(Items listed in a dataset)
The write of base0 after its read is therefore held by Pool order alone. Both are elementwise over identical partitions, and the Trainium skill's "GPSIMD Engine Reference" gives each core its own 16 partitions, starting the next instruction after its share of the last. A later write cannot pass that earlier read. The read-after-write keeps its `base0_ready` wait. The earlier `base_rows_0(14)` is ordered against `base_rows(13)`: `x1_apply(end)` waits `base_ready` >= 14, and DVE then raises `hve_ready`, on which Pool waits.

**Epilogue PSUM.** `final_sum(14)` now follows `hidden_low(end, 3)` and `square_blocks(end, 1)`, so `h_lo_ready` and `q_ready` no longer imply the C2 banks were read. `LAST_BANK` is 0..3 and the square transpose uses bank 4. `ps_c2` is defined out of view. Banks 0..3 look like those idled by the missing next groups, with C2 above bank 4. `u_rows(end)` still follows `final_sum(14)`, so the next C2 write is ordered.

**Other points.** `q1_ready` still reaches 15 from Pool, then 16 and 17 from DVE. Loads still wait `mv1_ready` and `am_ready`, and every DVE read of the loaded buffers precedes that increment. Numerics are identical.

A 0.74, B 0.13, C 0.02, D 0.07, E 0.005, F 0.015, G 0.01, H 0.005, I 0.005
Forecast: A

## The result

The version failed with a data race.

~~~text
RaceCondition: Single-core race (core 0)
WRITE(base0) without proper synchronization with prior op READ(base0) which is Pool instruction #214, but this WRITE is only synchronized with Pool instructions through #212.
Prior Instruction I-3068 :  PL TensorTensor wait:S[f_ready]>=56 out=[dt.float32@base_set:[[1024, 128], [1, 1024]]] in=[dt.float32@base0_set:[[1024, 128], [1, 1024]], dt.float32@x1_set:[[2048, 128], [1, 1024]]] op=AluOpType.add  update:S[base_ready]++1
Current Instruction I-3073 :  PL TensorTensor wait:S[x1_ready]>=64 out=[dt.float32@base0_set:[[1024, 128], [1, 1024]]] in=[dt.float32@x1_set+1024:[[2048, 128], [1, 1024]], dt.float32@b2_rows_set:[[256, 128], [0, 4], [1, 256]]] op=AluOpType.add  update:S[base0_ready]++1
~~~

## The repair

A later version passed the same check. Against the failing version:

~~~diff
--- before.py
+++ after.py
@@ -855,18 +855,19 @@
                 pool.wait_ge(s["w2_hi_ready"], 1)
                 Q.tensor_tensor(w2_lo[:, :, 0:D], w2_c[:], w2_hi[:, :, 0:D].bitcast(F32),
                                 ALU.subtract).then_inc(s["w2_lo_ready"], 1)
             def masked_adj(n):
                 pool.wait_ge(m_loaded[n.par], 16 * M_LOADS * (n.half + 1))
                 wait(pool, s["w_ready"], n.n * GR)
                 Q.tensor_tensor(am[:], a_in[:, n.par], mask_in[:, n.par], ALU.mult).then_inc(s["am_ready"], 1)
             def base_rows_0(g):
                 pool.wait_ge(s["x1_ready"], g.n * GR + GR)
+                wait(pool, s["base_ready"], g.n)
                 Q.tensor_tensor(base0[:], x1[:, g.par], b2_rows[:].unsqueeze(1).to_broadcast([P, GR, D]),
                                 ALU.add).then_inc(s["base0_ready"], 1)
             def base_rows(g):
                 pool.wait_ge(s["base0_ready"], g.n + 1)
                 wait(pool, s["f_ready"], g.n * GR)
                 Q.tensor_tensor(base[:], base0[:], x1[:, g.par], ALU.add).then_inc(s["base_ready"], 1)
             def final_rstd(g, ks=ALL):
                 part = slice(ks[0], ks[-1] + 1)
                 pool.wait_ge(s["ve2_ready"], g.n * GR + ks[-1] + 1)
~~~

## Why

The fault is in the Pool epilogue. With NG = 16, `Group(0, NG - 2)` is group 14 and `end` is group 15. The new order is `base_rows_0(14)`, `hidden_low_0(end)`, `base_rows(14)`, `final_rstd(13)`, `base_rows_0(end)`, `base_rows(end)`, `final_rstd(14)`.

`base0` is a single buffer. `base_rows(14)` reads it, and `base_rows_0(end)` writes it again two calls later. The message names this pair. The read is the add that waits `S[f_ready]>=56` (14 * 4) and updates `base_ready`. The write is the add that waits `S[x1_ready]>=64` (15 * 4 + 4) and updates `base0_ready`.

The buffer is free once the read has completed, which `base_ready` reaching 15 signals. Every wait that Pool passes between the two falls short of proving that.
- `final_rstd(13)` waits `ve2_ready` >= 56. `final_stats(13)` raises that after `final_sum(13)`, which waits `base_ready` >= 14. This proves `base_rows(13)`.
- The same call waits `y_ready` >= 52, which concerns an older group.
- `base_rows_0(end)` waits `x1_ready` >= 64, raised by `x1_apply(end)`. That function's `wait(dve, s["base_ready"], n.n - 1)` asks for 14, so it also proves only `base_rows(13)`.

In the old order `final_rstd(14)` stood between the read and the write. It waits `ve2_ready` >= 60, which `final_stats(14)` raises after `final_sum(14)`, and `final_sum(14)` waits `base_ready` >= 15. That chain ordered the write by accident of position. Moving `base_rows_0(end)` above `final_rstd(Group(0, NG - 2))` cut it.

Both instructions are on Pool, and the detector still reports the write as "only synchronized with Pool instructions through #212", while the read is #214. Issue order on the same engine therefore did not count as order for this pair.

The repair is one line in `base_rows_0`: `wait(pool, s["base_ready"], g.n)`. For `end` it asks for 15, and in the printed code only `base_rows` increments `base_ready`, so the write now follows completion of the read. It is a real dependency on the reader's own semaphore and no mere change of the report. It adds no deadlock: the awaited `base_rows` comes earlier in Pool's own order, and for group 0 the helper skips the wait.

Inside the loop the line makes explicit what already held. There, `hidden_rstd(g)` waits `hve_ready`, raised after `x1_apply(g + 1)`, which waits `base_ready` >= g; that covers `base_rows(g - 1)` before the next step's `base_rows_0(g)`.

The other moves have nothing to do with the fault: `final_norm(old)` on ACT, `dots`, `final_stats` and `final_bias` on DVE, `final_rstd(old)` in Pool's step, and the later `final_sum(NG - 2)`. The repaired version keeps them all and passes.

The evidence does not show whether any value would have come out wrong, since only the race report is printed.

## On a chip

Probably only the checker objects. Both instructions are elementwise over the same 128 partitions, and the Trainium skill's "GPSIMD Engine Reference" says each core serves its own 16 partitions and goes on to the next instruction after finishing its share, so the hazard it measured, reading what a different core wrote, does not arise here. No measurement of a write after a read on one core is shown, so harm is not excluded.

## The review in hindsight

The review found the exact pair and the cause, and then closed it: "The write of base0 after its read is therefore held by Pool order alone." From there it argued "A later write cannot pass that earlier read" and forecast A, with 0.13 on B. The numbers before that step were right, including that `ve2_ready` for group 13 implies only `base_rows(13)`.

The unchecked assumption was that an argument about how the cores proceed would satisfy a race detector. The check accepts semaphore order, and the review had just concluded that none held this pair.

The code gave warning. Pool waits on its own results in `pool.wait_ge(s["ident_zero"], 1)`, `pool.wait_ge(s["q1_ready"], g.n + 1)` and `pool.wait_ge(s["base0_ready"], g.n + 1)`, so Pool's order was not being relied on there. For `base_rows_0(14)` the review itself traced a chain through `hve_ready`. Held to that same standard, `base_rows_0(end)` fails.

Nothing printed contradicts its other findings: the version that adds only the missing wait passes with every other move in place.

§ EXERCISE DESCRIPTION: Reproduce the data. Keep it exact.

§ EXERCISE RESPONSE:
The write of base0 after its read is therefore held by Pool order alone. Both are elementwise over identical partitions, and the Trainium skill's "GPSIMD Engine Reference" gives each core its own 16 partitions, starting the next instruction after its share of the last. A later write cannot pass that earlier read. The read-after-write keeps its `base0_ready` wait. The earlier `base_rows_0(14)` is ordered against `base_rows(13)`: `x1_apply(end)` waits `base_ready` >= 14, and DVE then raises `hve_ready`, on which Pool waits.

**Epilogue PSUM.** `final_sum(14)` now follows `hidden_low(end, 3)` and `square_blocks(end, 1)`, so `h_lo_ready` and `q_ready` no longer imply the C2 banks were read. `LAST_BANK` is 0..3 and the square transpose uses bank 4. `ps_c2` is defined out of view. Banks 0..3 look like those idled by the missing next groups, with C2 above bank 4. `u_rows(end)` still follows `final_sum(14)`, so the next C2 write is ordered.

**Other points.** `q1_ready` still reaches 15 from Pool, then 16 and 17 from DVE. Loads still wait `mv1_ready` and `am_ready`, and every DVE read of the loaded buffers precedes that increment. Numerics are identical.

A 0.74, B 0.13, C 0.02, D 0.07, E 0.005, F 0.015, G 0.01, H 0.005, I 0.005
Forecast: A

## The result

The version failed with a data race.

~~~text
RaceCondition: Single-core race (core 0)
WRITE(base0) without proper synchronization with prior op READ(base0) which is Pool instruction #214, but this WRITE is only synchronized with Pool instructions through #212.
Prior Instruction I-3068 :  PL TensorTensor wait:S[f_ready]>=56 out=[dt.float32@base_set:[[1024, 128], [1, 1024]]] in=[dt.float32@base0_set:[[1024, 128], [1, 1024]], dt.float32@x1_set:[[2048, 128], [1, 1024]]] op=AluOpType.add  update:S[base_ready]++1
Current Instruction I-3073 :  PL TensorTensor wait:S[x1_ready]>=64 out=[dt.float32@base0_set:[[1024, 128], [1, 1024]]] in=[dt.float32@x1_set+1024:[[2048, 128], [1, 1024]], dt.float32@b2_rows_set:[[256, 128], [0, 4], [1, 256]]] op=AluOpType.add  update:S[base0_ready]++1
~~~

## The repair

A later version passed the same check. Against the failing version:

~~~diff
--- before.py
+++ after.py
@@ -855,18 +855,19 @@
                 pool.wait_ge(s["w2_hi_ready"], 1)
                 Q.tensor_tensor(w2_lo[:, :, 0:D], w2_c[:], w2_hi[:, :, 0:D].bitcast(F32),
                                 ALU.subtract).then_inc(s["w2_lo_ready"], 1)
             def masked_adj(n):
                 pool.wait_ge(m_loaded[n.par], 16 * M_LOADS * (n.half + 1))
                 wait(pool, s["w_ready"], n.n * GR)
                 Q.tensor_tensor(am[:], a_in[:, n.par], mask_in[:, n.par], ALU.mult).then_inc(s["am_ready"], 1)
             def base_rows_0(g):
                 pool.wait_ge(s["x1_ready"], g.n * GR + GR)
+                wait(pool, s["base_ready"], g.n)
                 Q.tensor_tensor(base0[:], x1[:, g.par], b2_rows[:].unsqueeze(1).to_broadcast([P, GR, D]),
                                 ALU.add).then_inc(s["base0_ready"], 1)
             def base_rows(g):
                 pool.wait_ge(s["base0_ready"], g.n + 1)
                 wait(pool, s["f_ready"], g.n * GR)
                 Q.tensor_tensor(base[:], base0[:], x1[:, g.par], ALU.add).then_inc(s["base_ready"], 1)
             def final_rstd(g, ks=ALL):
                 part = slice(ks[0], ks[-1] + 1)
                 pool.wait_ge(s["ve2_ready"], g.n * GR + ks[-1] + 1)
~~~

## Why

The fault is in the Pool epilogue. With NG = 16, `Group(0, NG - 2)` is group 14 and `end` is group 15. The new order is `base_rows_0(14)`, `hidden_low_0(end)`, `base_rows(14)`, `final_rstd(13)`, `base_rows_0(end)`, `base_rows(end)`, `final_rstd(14)`.

`base0` is a single buffer. `base_rows(14)` reads it, and `base_rows_0(end)` writes it again two calls later. The message names this pair. The read is the add that waits `S[f_ready]>=56` (14 * 4) and updates `base_ready`. The write is the add that waits `S[x1_ready]>=64` (15 * 4 + 4) and updates `base0_ready`.

The buffer is free once the read has completed, which `base_ready` reaching 15 signals. Every wait that Pool passes between the two falls short of proving that.
- `final_rstd(13)` waits `ve2_ready` >= 56. `final_stats(13)` raises that after `final_sum(13)`, which waits `base_ready` >= 14. This proves `base_rows(13)`.
- The same call waits `y_ready` >= 52, which concerns an older group.
- `base_rows_0(end)` waits `x1_ready` >= 64, raised by `x1_apply(end)`. That function's `wait(dve, s["base_ready"], n.n - 1)` asks for 14, so it also proves only `base_rows(13)`.

In the old order `final_rstd(14)` stood between the read and the write. It waits `ve2_ready` >= 60, which `final_stats(14)` raises after `final_sum(14)`, and `final_sum(14)` waits `base_ready` >= 15. That chain ordered the write by accident of position. Moving `base_rows_0(end)` above `final_rstd(Group(0, NG - 2))` cut it.

Both instructions are on Pool, and the detector still reports the write as "only synchronized with Pool instructions through #212", while the read is #214. Issue order on the same engine therefore did not count as order for this pair.

The repair is one line in `base_rows_0`: `wait(pool, s["base_ready"], g.n)`. For `end` it asks for 15, and in the printed code only `base_rows` increments `base_ready`, so the write now follows completion of the read. It is a real dependency on the reader's own semaphore and no mere change of the report. It adds no deadlock: the awaited `base_rows` comes earlier in Pool's own order, and for group 0 the helper skips the wait.

Inside the loop the line makes explicit what already held. There, `hidden_rstd(g)` waits `hve_ready`, raised after `x1_apply(g + 1)`, which waits `base_ready` >= g; that covers `base_rows(g - 1)` before the next step's `base_rows_0(g)`.

The other moves have nothing to do with the fault: `final_norm(old)` on ACT, `dots`, `final_stats` and `final_bias` on DVE, `final_rstd(old)` in Pool's step, and the later `final_sum(NG - 2)`. The repaired version keeps them all and passes.

The evidence does not show whether any value would have come out wrong, since only the race report is printed.

## On a chip

Probably only the checker objects. Both instructions are elementwise over the same 128 partitions, and the Trainium skill's "GPSIMD Engine Reference" says each core serves its own 16 partitions and goes on to the next instruction after finishing its share, so the hazard it measured, reading what a different core wrote, does not arise here. No measurement of a write after a read on one core is shown, so harm is not excluded.

## The review in hindsight

The review found the exact pair and the cause, and then closed it: "The write of base0 after its read is therefore held by Pool order alone." From there it argued "A later write cannot pass that earlier read" and forecast A, with 0.13 on B. The numbers before that step were right, including that `ve2_ready` for group 13 implies only `base_rows(13)`.

The unchecked assumption was that an argument about how the cores proceed would satisfy a race detector. The check accepts semaphore order, and the review had just concluded that none held this pair.

The code gave warning. Pool waits on its own results in `pool.wait_ge(s["ident_zero"], 1)`, `pool.wait_ge(s["q1_ready"], g.n + 1)` and `pool.wait_ge(s["base0_ready"], g.n + 1)`, so Pool's order was not being relied on there. For `base_rows_0(14)` the review itself traced a chain through `hve_ready`. Held to that same standard, `base_rows_0(end)` fails.

Nothing printed contradicts its other findings: the version that adds only the missing wait passes with every other move in place.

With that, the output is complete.